-------- DATASET EXTRACT --------
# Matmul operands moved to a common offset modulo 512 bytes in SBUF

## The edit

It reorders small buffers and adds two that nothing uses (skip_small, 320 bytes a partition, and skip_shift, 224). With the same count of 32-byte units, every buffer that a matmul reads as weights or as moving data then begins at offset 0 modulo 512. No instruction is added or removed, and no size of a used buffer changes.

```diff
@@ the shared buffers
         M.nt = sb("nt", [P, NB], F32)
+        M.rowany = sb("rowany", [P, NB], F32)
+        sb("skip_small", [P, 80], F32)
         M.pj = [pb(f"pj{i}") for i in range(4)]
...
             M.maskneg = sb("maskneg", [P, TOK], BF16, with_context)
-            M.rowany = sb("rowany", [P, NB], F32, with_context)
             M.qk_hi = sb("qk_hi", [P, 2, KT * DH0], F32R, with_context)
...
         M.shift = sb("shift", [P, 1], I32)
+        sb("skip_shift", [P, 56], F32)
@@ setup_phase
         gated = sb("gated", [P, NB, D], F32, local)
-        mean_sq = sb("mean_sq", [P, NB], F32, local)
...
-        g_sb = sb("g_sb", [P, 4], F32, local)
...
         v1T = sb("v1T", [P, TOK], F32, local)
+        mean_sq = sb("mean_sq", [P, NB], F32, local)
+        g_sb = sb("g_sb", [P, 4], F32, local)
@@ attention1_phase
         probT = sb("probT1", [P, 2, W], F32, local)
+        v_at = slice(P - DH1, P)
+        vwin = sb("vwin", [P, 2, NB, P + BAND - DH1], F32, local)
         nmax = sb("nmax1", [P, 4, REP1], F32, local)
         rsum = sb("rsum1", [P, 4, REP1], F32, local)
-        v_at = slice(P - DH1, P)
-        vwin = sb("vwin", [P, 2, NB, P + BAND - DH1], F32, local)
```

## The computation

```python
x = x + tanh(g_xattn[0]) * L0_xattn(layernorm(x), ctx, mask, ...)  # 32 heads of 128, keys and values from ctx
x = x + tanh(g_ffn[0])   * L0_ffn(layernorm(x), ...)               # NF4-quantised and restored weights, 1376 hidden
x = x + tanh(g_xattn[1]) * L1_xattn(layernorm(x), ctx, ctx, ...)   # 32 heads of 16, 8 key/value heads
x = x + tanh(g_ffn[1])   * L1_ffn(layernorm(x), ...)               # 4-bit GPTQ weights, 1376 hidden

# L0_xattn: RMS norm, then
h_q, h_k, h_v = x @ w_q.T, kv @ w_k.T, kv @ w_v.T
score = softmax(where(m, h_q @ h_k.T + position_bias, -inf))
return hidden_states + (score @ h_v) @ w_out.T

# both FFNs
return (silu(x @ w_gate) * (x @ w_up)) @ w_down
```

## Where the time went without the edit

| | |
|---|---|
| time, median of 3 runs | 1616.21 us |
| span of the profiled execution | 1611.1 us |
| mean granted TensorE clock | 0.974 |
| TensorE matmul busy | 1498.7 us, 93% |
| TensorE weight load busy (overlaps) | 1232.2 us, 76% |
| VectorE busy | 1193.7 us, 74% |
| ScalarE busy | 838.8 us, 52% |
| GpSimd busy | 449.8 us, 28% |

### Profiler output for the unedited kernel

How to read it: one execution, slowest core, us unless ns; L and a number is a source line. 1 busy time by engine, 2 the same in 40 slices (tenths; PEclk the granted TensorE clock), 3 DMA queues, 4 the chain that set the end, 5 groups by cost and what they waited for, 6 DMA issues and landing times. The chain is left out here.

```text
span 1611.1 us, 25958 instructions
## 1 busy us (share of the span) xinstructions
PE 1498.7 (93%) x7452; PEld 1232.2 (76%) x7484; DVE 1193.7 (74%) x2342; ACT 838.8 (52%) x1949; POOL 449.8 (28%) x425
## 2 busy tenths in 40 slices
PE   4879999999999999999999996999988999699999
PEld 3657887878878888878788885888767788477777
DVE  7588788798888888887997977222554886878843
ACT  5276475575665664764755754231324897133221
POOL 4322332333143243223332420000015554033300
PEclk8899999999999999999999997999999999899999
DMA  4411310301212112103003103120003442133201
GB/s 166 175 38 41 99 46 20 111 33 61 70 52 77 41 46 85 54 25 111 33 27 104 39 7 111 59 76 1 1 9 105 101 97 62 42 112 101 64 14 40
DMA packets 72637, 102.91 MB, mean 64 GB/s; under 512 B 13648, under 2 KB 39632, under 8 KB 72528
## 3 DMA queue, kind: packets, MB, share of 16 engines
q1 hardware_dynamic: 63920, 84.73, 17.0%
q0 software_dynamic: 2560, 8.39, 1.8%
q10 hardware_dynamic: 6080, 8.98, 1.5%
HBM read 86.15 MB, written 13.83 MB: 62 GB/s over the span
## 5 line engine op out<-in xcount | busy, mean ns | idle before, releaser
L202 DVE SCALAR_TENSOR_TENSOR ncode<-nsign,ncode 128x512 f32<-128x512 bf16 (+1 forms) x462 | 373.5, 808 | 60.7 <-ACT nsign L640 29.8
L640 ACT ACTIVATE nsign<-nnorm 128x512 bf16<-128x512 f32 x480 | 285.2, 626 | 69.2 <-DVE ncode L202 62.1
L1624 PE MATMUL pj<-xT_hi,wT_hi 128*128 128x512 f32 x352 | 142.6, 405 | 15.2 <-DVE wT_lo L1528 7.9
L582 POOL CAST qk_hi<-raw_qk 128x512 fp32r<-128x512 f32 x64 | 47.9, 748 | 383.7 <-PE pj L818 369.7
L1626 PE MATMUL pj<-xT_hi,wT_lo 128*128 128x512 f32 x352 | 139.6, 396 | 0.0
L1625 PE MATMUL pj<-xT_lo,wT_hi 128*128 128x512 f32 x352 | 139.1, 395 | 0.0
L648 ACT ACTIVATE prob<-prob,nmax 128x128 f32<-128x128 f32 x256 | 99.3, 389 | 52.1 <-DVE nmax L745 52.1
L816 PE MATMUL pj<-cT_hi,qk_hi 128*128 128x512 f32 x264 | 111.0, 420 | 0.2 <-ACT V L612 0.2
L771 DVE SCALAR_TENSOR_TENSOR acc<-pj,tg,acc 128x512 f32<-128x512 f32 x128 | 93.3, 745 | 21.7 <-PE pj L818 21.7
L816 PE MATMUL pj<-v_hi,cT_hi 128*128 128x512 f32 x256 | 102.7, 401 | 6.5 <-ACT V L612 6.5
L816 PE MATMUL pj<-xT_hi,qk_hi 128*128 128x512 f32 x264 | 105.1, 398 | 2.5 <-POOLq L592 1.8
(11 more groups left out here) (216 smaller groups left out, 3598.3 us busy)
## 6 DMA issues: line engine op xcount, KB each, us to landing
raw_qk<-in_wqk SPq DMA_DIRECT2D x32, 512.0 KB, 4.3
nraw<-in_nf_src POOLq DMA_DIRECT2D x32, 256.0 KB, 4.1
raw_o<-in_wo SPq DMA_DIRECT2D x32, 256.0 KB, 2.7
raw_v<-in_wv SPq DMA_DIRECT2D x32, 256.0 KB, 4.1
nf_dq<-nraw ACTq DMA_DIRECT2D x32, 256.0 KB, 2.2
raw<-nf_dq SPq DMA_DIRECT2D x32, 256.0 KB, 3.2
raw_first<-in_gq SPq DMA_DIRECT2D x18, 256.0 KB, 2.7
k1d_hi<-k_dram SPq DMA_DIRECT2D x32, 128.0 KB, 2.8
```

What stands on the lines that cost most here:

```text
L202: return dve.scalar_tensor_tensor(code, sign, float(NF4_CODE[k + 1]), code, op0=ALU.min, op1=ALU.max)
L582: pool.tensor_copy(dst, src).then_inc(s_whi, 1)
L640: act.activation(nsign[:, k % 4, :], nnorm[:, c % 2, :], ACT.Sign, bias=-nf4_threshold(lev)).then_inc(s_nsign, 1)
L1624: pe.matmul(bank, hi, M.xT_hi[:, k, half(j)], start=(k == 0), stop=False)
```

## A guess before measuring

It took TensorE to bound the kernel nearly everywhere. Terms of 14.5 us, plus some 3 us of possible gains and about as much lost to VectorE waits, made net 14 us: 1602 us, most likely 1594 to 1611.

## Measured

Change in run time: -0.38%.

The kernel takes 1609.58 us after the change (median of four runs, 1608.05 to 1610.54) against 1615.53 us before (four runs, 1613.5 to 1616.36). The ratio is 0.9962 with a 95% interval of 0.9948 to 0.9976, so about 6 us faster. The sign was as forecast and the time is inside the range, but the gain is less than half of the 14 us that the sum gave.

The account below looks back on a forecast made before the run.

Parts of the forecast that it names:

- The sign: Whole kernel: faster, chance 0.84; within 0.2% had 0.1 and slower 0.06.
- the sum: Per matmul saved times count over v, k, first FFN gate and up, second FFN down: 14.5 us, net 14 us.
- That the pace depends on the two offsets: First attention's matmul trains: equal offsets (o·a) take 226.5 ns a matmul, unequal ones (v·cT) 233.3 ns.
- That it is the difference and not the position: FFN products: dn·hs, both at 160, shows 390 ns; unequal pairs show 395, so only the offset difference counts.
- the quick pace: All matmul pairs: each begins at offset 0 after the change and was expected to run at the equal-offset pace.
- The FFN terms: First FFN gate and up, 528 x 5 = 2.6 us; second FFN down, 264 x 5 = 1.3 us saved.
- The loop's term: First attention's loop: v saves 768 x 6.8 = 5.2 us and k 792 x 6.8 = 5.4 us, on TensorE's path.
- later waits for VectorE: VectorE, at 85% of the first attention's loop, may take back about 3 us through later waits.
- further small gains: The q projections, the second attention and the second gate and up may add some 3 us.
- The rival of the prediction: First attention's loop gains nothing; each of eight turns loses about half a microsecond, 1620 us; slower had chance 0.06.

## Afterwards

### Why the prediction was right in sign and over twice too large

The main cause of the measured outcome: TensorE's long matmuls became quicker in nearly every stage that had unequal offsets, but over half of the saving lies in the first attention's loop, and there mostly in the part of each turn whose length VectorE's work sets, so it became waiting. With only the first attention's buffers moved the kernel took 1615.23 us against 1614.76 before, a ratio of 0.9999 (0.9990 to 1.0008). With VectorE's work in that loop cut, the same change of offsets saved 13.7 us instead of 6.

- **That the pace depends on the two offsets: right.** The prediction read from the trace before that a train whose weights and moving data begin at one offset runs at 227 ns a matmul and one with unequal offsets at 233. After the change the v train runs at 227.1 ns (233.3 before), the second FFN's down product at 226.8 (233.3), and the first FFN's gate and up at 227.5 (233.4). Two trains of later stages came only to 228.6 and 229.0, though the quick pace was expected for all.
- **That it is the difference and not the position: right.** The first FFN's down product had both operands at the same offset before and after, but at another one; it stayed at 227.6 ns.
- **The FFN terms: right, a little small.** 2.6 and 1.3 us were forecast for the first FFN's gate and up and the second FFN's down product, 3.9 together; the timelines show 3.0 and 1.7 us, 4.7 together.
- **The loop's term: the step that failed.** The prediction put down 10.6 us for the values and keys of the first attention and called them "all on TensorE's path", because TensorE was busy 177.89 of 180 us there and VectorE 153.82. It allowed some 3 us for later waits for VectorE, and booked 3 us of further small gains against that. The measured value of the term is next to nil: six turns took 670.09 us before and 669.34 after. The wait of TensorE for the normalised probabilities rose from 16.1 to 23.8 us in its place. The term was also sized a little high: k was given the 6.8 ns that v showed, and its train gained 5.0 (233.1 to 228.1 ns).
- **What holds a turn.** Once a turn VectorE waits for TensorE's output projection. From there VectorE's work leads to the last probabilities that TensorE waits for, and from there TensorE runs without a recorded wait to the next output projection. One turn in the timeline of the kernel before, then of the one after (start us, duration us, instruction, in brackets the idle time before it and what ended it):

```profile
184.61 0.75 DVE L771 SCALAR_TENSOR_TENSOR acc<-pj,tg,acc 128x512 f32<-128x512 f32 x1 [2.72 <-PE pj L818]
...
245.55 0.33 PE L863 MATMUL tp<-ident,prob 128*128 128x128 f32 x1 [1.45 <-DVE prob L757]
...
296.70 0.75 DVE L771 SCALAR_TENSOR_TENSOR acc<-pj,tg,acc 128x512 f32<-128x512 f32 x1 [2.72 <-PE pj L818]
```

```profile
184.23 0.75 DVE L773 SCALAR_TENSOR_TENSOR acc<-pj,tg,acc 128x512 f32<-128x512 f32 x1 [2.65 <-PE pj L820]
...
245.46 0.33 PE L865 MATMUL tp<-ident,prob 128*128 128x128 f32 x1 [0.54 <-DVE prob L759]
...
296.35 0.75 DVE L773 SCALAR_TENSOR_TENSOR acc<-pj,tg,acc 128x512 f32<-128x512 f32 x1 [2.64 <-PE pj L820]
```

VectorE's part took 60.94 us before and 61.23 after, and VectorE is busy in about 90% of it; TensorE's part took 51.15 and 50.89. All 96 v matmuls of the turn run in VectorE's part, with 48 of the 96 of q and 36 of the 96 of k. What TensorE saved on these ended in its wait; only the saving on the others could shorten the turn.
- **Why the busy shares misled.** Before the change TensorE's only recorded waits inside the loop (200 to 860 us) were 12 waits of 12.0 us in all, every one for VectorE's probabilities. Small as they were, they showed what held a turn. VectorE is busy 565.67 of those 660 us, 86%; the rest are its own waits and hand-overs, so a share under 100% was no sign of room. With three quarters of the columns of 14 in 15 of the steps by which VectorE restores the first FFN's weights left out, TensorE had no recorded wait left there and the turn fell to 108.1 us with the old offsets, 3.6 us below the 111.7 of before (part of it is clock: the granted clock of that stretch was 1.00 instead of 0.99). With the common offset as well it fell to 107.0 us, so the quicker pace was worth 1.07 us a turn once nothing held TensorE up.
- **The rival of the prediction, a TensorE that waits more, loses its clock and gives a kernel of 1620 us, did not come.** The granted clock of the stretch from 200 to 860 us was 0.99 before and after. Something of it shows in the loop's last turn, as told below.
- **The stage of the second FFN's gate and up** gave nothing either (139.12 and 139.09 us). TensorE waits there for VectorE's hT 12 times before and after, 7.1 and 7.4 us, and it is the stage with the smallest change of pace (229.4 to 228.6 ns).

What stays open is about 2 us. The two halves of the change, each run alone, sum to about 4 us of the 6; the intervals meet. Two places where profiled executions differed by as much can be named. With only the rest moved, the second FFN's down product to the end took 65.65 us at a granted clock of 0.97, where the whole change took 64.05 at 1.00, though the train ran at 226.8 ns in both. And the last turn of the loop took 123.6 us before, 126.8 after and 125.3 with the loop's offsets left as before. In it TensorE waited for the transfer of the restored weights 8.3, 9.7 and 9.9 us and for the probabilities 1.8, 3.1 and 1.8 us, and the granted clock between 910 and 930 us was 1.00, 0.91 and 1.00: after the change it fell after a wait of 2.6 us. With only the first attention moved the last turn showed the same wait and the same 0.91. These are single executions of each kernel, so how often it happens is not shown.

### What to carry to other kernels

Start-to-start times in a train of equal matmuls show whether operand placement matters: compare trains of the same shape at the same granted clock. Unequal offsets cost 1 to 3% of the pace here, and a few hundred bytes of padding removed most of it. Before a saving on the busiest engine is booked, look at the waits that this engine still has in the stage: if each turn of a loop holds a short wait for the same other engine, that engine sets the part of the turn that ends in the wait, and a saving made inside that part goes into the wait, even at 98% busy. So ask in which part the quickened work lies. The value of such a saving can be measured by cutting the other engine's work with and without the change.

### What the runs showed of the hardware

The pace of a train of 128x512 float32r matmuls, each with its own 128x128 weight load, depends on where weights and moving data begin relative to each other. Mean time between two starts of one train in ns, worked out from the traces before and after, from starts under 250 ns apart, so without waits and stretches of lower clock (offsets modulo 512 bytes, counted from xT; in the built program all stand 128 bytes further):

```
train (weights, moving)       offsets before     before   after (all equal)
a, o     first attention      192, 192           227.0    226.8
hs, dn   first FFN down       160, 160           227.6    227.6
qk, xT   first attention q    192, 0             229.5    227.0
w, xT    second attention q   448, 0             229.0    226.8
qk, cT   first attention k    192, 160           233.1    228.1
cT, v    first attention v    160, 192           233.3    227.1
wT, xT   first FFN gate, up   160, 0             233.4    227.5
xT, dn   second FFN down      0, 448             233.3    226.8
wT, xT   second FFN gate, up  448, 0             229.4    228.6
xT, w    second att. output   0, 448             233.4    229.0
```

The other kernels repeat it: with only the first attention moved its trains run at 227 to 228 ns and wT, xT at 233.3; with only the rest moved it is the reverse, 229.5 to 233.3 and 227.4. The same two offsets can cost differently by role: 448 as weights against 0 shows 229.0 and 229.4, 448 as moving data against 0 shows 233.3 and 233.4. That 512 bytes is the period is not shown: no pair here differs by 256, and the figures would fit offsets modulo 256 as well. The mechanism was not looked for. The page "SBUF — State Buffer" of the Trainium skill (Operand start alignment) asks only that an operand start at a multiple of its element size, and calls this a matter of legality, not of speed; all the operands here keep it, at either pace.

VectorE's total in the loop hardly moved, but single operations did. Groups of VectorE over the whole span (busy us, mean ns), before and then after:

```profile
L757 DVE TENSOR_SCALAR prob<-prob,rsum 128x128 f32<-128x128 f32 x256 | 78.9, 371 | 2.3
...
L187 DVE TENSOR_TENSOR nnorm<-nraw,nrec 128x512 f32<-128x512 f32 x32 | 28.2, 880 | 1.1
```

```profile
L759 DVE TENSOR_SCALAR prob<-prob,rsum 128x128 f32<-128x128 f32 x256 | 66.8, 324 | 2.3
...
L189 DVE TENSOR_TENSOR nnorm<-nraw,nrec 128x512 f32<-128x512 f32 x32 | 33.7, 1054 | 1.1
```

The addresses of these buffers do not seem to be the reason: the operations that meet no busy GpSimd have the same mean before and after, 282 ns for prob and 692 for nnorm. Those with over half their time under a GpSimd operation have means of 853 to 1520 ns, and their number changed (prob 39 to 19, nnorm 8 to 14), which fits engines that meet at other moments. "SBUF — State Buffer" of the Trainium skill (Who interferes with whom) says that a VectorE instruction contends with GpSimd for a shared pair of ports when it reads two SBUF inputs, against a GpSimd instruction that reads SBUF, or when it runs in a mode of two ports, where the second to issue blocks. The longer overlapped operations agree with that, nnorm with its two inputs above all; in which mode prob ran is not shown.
--------
◆ TASK OBJECTIVE: The lines to extract from the data above begin with the line containing "449.8 us, 28% |" and end with the line containing "### Profiler output for the unedited kernel". Extract them exactly, including both.

◆ SOLUTION:
| GpSimd busy | 449.8 us, 28% |

### Profiler output for the unedited kernel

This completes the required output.